The key is to have a variety of encodings available. If you have a smart protocol like HLS, you can negotiate up and down. So if you are in this sort of lossy, variable-latency case (as with the 4G network), you can actually negotiate down to a lower-bandwidth encoded video stream. That way your end viewer can at least still see your video, even under lossy and variable-latency conditions where the quality of the experience isn’t quite as high, but the video is at least still continuous.
Reach and Scalability: Users can be anywhere.
HLS or HTTP Live Streaming depends on HTTP. It also has a dependence on TCP, moving back up the layer. When HTTP sends an object, we call it an HTTP object, which is this discreet thing that is entirely self-contained. What is important is that we can pass this unitary object from server to server to server unchanged, allowing us to chain servers together. If I have a server that’s local to that iPhone, I can use that server to serve the data even if my content server is half the world away. This allows for a very low-latency connection between the iPhone and my server, while having my initial origin data half a world away through a caching or proxy server. Through a proxy server, a whole new world of performance opens up. I can focus on the connection between my iPhone and my proxy/caching server rather than the connection between the iPhone and the origin server. Through strategically placed proxy servers, I can shorten the physical distance between the user and my server, thus lowering latency and improving performance. Again the relationship between bandwidth and latency allows us to optimize. With lower latency, you get higher bandwidth, and therefore better quality experience.

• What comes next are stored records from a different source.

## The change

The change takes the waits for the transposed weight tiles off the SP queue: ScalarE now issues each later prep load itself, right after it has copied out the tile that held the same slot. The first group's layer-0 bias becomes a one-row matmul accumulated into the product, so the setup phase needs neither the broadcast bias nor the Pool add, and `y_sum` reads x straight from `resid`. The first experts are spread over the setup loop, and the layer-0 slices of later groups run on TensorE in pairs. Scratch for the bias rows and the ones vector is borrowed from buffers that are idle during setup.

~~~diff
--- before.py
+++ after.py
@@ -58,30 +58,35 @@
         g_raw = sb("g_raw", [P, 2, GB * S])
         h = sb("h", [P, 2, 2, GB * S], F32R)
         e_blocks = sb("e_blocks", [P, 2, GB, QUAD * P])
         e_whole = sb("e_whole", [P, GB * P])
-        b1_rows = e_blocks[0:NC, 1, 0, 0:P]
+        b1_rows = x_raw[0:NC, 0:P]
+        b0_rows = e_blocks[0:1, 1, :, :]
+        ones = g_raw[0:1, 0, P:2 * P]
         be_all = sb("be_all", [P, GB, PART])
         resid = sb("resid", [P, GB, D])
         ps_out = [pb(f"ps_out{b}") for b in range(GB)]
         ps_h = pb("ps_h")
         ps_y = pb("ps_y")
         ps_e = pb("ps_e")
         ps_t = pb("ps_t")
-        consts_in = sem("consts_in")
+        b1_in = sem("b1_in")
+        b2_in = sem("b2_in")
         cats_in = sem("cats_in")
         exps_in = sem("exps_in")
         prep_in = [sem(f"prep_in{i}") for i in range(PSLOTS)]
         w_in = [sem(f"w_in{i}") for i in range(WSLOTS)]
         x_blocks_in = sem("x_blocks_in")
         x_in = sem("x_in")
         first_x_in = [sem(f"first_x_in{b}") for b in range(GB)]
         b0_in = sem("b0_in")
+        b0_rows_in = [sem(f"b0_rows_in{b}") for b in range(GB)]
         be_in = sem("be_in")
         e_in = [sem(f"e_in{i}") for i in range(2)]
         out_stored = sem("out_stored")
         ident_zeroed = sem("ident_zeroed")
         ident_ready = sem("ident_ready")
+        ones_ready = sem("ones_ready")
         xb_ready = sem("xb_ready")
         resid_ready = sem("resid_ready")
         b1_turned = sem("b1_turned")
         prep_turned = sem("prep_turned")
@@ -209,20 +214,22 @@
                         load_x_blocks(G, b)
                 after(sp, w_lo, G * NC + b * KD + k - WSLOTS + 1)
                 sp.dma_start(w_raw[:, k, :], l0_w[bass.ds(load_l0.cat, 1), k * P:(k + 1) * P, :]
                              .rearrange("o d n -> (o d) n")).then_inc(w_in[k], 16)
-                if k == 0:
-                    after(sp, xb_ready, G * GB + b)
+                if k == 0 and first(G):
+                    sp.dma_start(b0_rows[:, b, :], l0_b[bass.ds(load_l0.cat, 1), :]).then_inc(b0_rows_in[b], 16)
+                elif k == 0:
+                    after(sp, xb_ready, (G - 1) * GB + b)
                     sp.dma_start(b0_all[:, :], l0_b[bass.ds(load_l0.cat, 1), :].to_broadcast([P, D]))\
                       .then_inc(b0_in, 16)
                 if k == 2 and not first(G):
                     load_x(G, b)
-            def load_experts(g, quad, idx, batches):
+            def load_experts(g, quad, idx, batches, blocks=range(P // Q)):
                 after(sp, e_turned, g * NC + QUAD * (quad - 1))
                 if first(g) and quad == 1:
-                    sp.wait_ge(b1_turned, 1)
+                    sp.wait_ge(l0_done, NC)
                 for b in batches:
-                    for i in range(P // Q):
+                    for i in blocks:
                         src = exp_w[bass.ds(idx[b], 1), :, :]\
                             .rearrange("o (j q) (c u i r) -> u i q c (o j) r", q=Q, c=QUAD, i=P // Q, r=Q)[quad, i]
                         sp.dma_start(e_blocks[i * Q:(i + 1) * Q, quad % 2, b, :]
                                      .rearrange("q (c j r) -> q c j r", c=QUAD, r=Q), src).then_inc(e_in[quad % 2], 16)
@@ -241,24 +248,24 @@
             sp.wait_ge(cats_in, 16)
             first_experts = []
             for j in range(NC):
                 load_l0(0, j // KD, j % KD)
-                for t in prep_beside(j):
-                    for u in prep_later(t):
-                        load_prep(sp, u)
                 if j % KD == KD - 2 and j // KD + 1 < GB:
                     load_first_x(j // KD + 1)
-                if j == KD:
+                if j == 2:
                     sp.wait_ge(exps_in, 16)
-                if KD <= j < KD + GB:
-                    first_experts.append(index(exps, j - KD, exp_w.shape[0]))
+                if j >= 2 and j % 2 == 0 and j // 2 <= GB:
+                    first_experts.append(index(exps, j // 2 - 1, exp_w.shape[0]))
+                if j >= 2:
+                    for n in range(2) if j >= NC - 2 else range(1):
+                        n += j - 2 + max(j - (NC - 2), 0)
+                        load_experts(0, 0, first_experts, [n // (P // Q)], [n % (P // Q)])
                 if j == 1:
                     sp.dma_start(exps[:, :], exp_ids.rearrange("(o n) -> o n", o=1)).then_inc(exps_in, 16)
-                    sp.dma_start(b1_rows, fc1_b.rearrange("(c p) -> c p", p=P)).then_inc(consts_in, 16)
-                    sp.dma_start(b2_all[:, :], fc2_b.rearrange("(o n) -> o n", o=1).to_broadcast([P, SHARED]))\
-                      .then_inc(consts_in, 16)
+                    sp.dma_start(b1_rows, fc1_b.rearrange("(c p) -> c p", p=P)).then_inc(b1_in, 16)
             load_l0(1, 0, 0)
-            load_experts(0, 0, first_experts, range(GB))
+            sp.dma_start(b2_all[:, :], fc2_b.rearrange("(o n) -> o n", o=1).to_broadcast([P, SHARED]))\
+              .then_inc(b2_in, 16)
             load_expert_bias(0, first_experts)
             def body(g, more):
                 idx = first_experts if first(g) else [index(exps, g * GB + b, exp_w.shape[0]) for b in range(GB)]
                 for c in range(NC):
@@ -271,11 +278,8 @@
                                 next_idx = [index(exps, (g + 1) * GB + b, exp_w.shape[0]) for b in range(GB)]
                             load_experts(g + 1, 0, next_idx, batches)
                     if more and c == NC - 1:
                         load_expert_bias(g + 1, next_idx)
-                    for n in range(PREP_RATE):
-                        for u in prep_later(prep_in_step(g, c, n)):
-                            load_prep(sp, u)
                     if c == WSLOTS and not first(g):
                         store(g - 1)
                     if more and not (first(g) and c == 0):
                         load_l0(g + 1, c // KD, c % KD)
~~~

As I’ve mentioned, the video streaming concept, HLS, has a HTTP dependency, which means it has to be able to break down your video stream into discrete chunks. HLS takes a stream and slices it and dices it into different chunks. As a result, it also maintains an ordered scheme or what’s called an M3U8 file (MP3URLUTF8 is its formal name). In short, it’s basically the playlist. The best thing about it is that you can define multiple streams within it. So you can have a very high-bandwidth stream, a medium-bandwidth stream, and a low bandwidth stream. The client will choose the next best bandwidth stream in the sequence based on what it thinks is the available bandwidth. If there is a lot of bandwidth, it takes the high bandwidth-encoded stream. If there is low bandwidth, it automatically takes the low bandwidth-encoded stream.
Localized caching proxy servers combined with variable bandwidth-encoded streams allows users to download these individual chunks discretely which makes for low-latency, high-quality connections to the end user even if your origin server is half a world away. It is just about ensuring a high quality experience.